Let $F:\{0,1\}^*\times \{0,1\}^* \to \{0,1\}^*$ be an efficient, length-preserving, keyed function. $F$ is a pseudorandom function if for all probabilistic polynomial-time distinguishers $D$, there is a negligible function $\text{negl}$ such that: $$\bigl|Pr[D^{F_k(\cdot)}(1^n)=1]-Pr[D^{f(\cdot)}(1^n)=1]\bigr|\leq \text{negl}(n),$$ where the first probability is taken over uniform choice of $k\in \{0,1\}^n$ and the randomness of $D$, and the second probability is taken over uniform choice of $f\in \text{Func}_n$ and the randomness of $D$.

We want to show whether or not the following function is a pseudorandom function.

Let $F$ be a length-preserving pseudorandom function. For the following construction of a keyed function $F':\{0,1\}^n\times \{0,1\}^{n-1}\to \{0,1\}^{4n}$, state whether $F'$ is a pseudorandom function: if yes prove it, if not show an attack. $$F'_k(x)\stackrel{\text{def}}{=}F_k(0\parallel x\parallel 0)\parallel F_k(0\parallel x\parallel 1) \parallel F_k(1 \parallel x \parallel 0) \parallel F_k(1 \parallel x \parallel 1).$$

The problem I am having is applying the definition to the function $F'$. Can I have some assistance?

Remark The question that been linked to this question, does not use the definition to show that it's pseudorandom function.

Looking at a similar problem. I started with strings of length $n=2$, $$F'_k(0)\stackrel{\text{def}}{=}F_k(000)\parallel F_k(001) \parallel F_k(100) \parallel F_k(101),$$ and $$F'_k(1)\stackrel{\text{def}}{=}F_k(010)\parallel F_k(011) \parallel F_k(110) \parallel F_k(111).$$ However there isn't a connect between the two. The same is true for $n=3$. Hence why I believe that this is a pseudorandom function. Now I just need to formally prove it is so.

Is the following correct?

Attempt at a proof: We claim that $F'_k$ is a pseudorandom function. To prove this we will do a proof by contrapositive. i.e. If $F'$ is not a pseudorandom function, then $F$ is not a pseudorandom function.

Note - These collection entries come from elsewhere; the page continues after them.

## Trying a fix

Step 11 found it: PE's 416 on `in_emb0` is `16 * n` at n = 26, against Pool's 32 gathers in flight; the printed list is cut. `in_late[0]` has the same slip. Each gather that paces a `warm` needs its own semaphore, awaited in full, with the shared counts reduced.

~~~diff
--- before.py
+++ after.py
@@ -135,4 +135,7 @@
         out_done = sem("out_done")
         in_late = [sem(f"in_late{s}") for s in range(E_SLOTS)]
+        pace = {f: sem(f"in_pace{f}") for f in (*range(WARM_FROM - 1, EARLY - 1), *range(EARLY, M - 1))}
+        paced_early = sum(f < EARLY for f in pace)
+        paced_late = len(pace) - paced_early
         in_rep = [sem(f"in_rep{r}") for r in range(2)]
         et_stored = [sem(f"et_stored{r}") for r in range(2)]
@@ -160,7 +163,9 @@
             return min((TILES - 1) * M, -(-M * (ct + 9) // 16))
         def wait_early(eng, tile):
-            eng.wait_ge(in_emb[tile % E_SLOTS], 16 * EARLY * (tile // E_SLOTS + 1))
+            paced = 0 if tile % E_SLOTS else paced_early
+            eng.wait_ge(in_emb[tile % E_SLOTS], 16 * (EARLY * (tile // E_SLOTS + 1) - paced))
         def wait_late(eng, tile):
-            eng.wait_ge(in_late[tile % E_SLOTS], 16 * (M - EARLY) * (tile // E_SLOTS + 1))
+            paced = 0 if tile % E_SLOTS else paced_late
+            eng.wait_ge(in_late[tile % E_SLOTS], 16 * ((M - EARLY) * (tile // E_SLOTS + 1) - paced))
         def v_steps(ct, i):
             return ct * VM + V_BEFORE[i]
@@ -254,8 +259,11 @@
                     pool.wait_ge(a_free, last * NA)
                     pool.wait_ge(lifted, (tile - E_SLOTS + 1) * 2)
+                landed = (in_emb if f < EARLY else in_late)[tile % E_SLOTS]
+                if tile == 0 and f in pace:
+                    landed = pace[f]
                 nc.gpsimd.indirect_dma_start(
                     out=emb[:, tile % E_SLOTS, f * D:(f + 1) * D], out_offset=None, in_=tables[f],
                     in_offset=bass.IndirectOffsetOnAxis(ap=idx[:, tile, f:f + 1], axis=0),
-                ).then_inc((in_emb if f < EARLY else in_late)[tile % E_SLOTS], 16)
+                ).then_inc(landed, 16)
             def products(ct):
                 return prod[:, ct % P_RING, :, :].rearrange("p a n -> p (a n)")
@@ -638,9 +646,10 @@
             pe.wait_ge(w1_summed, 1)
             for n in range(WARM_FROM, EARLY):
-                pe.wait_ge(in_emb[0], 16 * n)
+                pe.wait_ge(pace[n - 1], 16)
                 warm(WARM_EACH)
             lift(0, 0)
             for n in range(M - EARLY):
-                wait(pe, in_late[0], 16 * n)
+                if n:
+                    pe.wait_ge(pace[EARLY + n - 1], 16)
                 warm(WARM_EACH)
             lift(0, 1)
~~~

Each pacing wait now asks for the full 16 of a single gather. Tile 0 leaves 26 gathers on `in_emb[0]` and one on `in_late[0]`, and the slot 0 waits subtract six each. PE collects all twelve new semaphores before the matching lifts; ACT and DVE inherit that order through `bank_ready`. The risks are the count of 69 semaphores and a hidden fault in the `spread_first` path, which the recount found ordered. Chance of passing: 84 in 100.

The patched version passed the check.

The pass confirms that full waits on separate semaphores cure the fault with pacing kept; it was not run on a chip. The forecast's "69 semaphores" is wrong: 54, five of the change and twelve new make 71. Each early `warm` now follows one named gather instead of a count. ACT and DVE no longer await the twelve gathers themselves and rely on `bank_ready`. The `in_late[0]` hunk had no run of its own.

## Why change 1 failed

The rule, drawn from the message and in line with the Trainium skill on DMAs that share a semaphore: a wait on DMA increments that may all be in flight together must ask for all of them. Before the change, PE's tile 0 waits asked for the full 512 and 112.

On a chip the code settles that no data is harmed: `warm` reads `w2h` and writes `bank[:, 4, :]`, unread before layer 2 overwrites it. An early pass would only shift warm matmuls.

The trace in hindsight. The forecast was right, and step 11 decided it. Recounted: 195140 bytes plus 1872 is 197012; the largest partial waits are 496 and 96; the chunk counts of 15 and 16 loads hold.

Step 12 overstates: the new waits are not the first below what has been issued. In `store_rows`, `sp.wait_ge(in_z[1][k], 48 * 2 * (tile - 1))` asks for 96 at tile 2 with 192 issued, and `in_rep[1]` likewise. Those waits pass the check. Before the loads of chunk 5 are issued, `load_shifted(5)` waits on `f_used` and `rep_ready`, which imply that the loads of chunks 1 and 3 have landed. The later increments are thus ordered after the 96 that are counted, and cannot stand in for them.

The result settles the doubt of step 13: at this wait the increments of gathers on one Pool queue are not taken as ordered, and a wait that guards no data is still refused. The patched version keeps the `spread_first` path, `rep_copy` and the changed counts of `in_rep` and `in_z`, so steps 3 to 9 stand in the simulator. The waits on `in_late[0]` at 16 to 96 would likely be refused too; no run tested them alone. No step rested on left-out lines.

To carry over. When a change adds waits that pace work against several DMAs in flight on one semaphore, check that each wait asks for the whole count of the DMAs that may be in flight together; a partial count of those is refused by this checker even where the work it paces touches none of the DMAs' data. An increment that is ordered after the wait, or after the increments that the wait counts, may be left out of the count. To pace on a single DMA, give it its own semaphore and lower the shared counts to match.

Suppose $F'$ is not be a pseudorandom function. We want to show that $F$ is not a pseudorandom function. Since $F'$ is not a pseudorandom function, then its values on any two (or more) points are correlated. However since $F'$ is composed of $F$ then this implies that $F$ has values on any two (or more) points which are correlated. Hence $F$ is not a pseudorandom function.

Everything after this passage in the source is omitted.